For an in-depth look at the vaccine controversy, I recommend Dr. Sherri Tenpenny’s DVD, Vaccines: The Risks, the Benefits, the Choices (www.nmaseminars.com or 800-771-2147). The DVD is lengthy but packed with well-documented information gleaned mainly from the Centers for Disease Control and Prevention and mainstream medical journals.
Denise Flowers
Powell, Wyoming
No Diversity Jive
I went with my veterans group to Vietnam. I went to Mass in both Ho Chi Minh City (Saigon) and Hue. About eight percent of the country is Catholic. But there’s no Catholic diversity jive in Vietnam!
Richard Vannucci
Castro Valley, California
Pat Toomey's Revenge
I read your New Oxford Note “What Happened to Rick Santorum?” (Jan. 2007) with interest. One significant factor was when prolife Pat Toomey challenged pro-abortion Sen. Arlen Specter in the Republican primary in 2004. Toomey had a good chance of winning. But President George W. Bush, with Sen. Rick Santorum in tow, stumped the state on behalf of the awful Specter. In one commercial Santorum really offended prolifers when he said, “Senator Specter votes with us when it really matters.” Really? Toomey lost by one percent, and the loss was attributed to Bush and Santorum.
In The Wild Man’s Journal from Berwyn, Penn. (Jan./Feb. 2007), there was an article called “Toomey’s Revenge: Conservatives Make Good on Their Threat.” It says: “In the April 2004 Republican primary, Pat Toomey challenged Arlen Specter…. Specter was the most liberal, pro-death senator in the Republican Party. Pat had put together a good campaign, had the momentum and was closing in fast on this vulnerable liberal. But when ‘pro-life’ Rick Santorum started stumping for Snarlen Arlen, conservatives were shocked. The Bush/Santorum tag-team defeated Pat Toomey in the primary and the betrayal was complete…. Conservatives of all stripes vowed Rick would pay for his disloyalty the next time he ran for office. Party officials discounted the public outcry as just angry rhetoric that would blow over, but they were so wrong.

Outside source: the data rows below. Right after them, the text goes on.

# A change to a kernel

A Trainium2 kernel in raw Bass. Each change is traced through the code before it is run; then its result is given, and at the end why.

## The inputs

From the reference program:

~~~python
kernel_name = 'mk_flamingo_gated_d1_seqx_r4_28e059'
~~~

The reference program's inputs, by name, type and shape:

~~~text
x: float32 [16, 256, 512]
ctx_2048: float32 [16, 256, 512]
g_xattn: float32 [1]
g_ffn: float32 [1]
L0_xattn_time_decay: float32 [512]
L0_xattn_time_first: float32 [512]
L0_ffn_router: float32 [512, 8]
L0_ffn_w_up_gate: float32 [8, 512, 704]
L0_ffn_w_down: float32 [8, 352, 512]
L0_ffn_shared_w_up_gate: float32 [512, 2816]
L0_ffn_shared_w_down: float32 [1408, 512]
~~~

In November of 2006 pro-life Democrat Bob Casey defeated Rick Santorum, because the conservative base abstained, voted for Casey, or did what I did and placed a write-in vote for Pat Toomey.”
Dorothy A. Ireton
Bethany Beach, Delaware
Santorum's Favorite Cause
Thanks for your New Oxford Note on Rick Santorum (Jan. 2007). I always wondered how much the neocons were paying Crisis magazine to publish Santorum’s full-page warmongering articles. (Or was Crisis doing it on its own?) As they say, talk is cheap. Since Santorum was not re-elected to the Senate, he can now devote all his time to his favorite cause, killing terrorists in Iraq. I hope he enlists in the military and goes to Iraq.
Pete Dornay
Mercer Island, Washington
Ed. Note: We have learned that Santorum will not be going to Iraq. He will be going to the neocon Ethics and Public Policy Center, and establishing and directing the America’s Enemies Program. Apparently, Santorum’s efforts on behalf of the Culture of Life will take a back seat to warring with America’s “enemies.”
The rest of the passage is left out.